Maintenant que la boule de neige du « mariage gay » a démarré, les
promoteurs de l’idéologie n’ont plus que quelques opérations de nettoyage à faire. La pression s’exerce déjà pour élargir la définition éclatée du mariage afin de pouvoir inclure des
partenaires multiples de chaque sexe et de légaliser et d’accepter la pédophilie – en tant qu’expression des « droits » des enfants.
Mais comme pour toutes les utopies, la grande faiblesse de l’homosexualisme réside
dans son incapacité à considérer la nature humaine dans sa totalité. Il propose essentiellement un état permanent d’adolescence jouisseur, et pour les adolescents jouisseurs, cela
paraît valoir le coup. Mangez tous les gâteaux que vous voulez, au petit-déjeuner, au déjeuner et au dîner, et ne grossissez jamais.
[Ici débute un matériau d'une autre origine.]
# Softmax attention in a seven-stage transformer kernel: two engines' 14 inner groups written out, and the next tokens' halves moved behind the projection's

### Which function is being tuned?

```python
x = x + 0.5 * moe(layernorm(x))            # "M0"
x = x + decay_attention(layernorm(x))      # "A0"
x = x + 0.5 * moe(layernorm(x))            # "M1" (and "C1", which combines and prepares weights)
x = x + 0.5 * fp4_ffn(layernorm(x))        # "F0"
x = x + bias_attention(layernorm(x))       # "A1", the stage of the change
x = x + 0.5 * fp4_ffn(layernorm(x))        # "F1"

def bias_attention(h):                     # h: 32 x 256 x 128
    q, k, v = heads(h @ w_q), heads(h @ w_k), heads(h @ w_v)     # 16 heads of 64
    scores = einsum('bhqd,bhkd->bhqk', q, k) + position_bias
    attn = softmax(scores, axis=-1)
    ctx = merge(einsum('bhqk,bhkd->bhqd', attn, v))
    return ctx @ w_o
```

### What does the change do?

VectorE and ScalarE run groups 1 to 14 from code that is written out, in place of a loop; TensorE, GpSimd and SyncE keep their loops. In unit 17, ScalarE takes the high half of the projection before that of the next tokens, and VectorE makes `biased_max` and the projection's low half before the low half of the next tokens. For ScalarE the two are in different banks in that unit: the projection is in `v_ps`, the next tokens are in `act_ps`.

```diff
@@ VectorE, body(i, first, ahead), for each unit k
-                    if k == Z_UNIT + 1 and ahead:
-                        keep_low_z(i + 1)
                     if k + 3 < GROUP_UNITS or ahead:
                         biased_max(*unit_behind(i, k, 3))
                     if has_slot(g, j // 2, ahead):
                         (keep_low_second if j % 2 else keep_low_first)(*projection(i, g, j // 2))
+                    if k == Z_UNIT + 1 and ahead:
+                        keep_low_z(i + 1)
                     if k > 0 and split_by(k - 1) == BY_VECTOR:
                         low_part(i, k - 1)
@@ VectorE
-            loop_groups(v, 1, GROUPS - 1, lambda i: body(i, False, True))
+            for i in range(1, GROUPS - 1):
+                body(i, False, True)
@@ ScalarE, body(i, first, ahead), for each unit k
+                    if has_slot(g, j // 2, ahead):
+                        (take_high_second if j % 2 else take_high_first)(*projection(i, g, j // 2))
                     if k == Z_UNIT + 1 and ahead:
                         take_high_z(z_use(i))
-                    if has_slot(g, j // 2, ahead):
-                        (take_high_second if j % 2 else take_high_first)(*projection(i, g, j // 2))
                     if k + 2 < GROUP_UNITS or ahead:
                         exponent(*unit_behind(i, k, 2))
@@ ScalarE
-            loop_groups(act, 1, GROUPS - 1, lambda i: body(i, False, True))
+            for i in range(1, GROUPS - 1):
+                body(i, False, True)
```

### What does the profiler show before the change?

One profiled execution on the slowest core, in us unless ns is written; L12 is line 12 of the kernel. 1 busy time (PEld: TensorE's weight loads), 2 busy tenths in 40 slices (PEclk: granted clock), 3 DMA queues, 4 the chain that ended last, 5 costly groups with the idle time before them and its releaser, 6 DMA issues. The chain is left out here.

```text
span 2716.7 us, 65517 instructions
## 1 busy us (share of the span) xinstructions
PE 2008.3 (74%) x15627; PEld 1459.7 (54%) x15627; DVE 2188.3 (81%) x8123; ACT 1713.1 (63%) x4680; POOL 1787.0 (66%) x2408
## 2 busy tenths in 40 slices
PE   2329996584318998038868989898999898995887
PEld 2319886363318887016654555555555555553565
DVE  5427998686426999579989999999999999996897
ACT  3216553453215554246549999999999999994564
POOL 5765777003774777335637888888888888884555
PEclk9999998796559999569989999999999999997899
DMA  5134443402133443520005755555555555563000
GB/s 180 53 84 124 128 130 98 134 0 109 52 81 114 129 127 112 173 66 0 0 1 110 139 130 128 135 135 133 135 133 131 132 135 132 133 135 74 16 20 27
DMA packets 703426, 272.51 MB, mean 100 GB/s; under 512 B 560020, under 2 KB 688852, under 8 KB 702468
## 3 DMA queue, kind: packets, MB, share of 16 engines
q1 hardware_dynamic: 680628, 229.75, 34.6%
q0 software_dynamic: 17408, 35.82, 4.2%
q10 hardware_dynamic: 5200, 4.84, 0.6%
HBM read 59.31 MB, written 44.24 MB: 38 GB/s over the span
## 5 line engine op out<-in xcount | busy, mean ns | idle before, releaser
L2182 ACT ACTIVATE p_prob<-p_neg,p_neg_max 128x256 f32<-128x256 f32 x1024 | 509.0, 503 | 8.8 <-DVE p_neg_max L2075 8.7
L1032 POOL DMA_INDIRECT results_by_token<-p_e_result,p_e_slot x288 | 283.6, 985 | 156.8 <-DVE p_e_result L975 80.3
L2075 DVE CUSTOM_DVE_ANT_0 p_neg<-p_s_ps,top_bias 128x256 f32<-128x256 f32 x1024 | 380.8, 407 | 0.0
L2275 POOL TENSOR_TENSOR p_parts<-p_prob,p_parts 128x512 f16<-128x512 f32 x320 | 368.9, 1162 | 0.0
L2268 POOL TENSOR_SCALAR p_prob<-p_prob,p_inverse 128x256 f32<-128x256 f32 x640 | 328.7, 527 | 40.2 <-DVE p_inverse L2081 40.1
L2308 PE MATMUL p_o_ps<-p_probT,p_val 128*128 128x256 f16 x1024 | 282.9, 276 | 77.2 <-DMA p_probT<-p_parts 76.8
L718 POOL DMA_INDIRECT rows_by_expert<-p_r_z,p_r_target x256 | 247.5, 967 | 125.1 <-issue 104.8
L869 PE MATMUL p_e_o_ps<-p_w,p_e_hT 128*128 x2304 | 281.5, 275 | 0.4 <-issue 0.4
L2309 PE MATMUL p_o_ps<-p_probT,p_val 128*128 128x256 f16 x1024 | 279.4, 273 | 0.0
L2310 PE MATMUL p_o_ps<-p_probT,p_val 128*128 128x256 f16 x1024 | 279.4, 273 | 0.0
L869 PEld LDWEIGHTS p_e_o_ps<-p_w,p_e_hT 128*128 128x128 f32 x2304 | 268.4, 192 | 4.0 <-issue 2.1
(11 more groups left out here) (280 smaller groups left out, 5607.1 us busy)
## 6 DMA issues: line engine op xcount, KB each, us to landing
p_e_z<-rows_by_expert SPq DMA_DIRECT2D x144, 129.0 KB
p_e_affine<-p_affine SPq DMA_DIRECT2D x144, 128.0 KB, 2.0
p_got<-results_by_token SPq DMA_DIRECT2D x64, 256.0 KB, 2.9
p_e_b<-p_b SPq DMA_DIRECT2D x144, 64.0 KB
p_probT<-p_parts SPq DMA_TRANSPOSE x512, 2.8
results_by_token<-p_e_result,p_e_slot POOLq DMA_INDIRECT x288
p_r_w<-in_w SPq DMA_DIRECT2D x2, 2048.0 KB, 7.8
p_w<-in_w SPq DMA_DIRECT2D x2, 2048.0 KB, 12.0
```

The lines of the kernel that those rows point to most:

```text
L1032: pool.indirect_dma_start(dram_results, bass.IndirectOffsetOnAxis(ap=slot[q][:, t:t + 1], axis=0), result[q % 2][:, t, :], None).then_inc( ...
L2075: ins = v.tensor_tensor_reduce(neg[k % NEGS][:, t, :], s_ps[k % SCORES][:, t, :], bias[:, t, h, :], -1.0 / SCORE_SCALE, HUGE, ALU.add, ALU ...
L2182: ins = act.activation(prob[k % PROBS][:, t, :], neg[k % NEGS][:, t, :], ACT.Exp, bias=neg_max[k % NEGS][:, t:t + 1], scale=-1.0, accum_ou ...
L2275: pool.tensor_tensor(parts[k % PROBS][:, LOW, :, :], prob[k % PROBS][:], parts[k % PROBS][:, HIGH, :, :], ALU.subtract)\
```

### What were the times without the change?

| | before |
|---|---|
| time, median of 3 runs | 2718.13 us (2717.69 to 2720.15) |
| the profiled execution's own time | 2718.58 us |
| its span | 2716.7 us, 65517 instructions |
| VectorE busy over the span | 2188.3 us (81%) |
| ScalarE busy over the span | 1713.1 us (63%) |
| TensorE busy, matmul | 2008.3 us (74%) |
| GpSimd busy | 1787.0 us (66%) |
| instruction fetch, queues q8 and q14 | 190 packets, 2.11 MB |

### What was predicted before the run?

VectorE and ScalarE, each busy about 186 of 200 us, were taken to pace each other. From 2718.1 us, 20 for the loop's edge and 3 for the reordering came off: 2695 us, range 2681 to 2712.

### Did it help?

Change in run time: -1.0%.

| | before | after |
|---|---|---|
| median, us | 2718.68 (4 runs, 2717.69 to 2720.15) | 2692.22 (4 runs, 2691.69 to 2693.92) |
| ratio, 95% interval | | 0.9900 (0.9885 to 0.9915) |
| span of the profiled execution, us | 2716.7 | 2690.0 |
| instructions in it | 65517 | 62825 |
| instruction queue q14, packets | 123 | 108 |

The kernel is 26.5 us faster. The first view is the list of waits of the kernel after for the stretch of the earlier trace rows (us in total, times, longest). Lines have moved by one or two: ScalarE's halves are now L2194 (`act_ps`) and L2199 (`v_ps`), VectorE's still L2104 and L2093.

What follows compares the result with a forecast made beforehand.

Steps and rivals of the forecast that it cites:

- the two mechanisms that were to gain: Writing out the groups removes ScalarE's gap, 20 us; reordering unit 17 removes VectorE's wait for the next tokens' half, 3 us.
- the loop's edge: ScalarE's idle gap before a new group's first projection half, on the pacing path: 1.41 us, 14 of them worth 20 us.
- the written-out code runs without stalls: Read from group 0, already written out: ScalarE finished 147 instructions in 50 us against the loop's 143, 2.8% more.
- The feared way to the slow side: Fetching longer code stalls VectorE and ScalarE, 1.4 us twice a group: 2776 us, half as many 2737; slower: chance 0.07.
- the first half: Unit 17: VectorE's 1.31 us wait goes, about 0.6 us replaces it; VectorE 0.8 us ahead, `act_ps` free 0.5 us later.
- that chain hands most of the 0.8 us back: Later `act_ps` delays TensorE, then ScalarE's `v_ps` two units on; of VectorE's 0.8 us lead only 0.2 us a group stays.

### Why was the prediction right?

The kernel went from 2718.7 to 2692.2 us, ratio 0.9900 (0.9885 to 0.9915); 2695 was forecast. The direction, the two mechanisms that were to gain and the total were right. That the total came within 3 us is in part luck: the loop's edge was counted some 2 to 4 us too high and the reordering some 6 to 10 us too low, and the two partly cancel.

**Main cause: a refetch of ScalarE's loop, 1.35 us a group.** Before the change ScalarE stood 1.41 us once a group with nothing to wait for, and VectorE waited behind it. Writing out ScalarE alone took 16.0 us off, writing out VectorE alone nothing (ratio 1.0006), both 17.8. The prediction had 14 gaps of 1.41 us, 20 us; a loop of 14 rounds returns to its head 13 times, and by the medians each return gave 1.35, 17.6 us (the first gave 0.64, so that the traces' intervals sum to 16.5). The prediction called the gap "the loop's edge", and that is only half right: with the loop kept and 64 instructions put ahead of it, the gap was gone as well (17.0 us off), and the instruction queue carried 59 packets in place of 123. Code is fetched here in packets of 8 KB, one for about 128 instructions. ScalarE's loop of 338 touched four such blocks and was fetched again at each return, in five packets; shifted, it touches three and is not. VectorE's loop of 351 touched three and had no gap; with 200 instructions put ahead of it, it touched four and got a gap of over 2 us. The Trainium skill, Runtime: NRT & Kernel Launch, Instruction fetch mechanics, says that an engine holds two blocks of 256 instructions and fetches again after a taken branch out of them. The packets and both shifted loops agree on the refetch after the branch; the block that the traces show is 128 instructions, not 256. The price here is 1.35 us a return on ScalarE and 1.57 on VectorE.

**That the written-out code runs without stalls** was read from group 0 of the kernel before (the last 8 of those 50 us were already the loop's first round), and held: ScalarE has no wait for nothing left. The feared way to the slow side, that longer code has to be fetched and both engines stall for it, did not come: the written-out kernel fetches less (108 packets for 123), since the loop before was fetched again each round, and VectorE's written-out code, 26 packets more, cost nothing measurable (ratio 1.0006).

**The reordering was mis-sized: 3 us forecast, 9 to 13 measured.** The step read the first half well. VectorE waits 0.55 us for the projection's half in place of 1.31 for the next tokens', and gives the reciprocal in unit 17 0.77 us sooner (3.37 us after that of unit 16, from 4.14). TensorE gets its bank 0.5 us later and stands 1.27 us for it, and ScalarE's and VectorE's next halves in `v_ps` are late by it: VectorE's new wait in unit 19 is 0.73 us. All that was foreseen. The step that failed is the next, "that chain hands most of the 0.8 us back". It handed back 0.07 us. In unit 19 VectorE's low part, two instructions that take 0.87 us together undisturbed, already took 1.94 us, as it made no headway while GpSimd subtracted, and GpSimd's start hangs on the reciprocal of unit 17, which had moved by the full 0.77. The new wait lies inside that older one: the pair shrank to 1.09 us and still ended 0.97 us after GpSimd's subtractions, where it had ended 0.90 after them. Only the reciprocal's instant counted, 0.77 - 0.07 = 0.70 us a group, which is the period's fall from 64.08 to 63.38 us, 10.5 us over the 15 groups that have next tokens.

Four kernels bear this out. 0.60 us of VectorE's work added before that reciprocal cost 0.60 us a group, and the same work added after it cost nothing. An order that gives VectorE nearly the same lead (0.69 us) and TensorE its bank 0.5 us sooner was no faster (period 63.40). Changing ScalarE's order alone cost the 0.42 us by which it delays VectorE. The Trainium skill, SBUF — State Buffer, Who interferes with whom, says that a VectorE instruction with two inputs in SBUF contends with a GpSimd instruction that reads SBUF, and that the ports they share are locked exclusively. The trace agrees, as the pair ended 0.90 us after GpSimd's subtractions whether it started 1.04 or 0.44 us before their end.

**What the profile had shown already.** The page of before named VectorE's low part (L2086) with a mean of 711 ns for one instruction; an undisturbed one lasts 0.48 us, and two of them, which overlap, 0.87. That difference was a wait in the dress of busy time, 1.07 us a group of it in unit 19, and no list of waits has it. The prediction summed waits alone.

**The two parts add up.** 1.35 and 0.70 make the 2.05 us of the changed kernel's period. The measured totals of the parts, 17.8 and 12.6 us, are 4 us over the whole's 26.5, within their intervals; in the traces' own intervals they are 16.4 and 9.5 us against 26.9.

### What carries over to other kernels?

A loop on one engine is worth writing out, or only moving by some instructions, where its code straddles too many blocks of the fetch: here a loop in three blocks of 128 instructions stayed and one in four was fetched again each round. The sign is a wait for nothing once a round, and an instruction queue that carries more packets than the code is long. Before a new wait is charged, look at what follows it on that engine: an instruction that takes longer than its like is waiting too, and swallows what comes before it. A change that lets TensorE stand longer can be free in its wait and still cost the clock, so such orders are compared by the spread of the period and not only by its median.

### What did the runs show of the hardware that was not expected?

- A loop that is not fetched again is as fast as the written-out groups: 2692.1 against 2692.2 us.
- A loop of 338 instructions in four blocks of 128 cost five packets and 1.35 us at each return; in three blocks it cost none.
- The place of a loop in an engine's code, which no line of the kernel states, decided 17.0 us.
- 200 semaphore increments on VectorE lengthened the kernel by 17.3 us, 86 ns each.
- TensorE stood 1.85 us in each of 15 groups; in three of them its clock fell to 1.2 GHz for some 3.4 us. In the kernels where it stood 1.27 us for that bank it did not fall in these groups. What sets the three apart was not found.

Hélas, depuis les années 1960, la plupart d’entre nous avons été élevés dans l’idée
que ce programme était au cœur du sens de la liberté et que sa mise en œuvre était tout le propos de la démocratie. Cette idéologie était déjà vantée aux enfants par la télévision quand
j’étais enfant. Je me rappelle l’énorme succès d’un dessin animé télévisé en 1974 appelé « Libres d’être toi et moi » qui nous apprenait, à travers une série de sketches
animés mignons, racontés par les icônes de la gauche des années 1970, Marlo Thomas et Alan Aida, que c’était mal d’accepter comme allant de soi, ou d’adopter, les rôles traditionnels
des sexes. L’idéologie du genre pour les maternelles.
Pour ceux qui essaient de la mettre concrètement en pratique, cependant, il devient
vite évident que les êtres humains ne sont tout simplement pas faits pour fonctionner de cette manière, et que le fait de baser la culture tout entière sur cette proposition, comme nous
le faisons depuis les années 1960, entraînera un état maussade de chaos émotionnel et social, une misère, une solitude, une pauvreté et un égoïsme tels que le monde n’en avait jamais
vus.
Le problème principal de la version homosexualiste du rêve marxiste est qu’il faut
obtenir que tout le monde soit d’accord. Et je dis bien : tout le monde. Les théoriciens marxistes ont toujours su
qu’une utopie ne fonctionne vraiment que si personne n’a le droit d’avancer une quelconque objection. Tout le monde doit être d’accord, aucune dissension ne peut être tolérée au risque
de faire éclater la logique en bulle de savon de l’entreprise.
La première voix à faire taire, et de manière agressive, est donc, comme toujours,
l’Eglise qui propose quelque chose de considérablement plus riche et (oups) fertile pour la destinée de l’homme que ce matérialisme et ce sensualisme faciles. Cette Eglise qui a, en
outre une connaissance bien plus complète de la nature humaine, et qui sait que la licence absolue n’est en rien une recette de bonheur humain… loin s’en faut.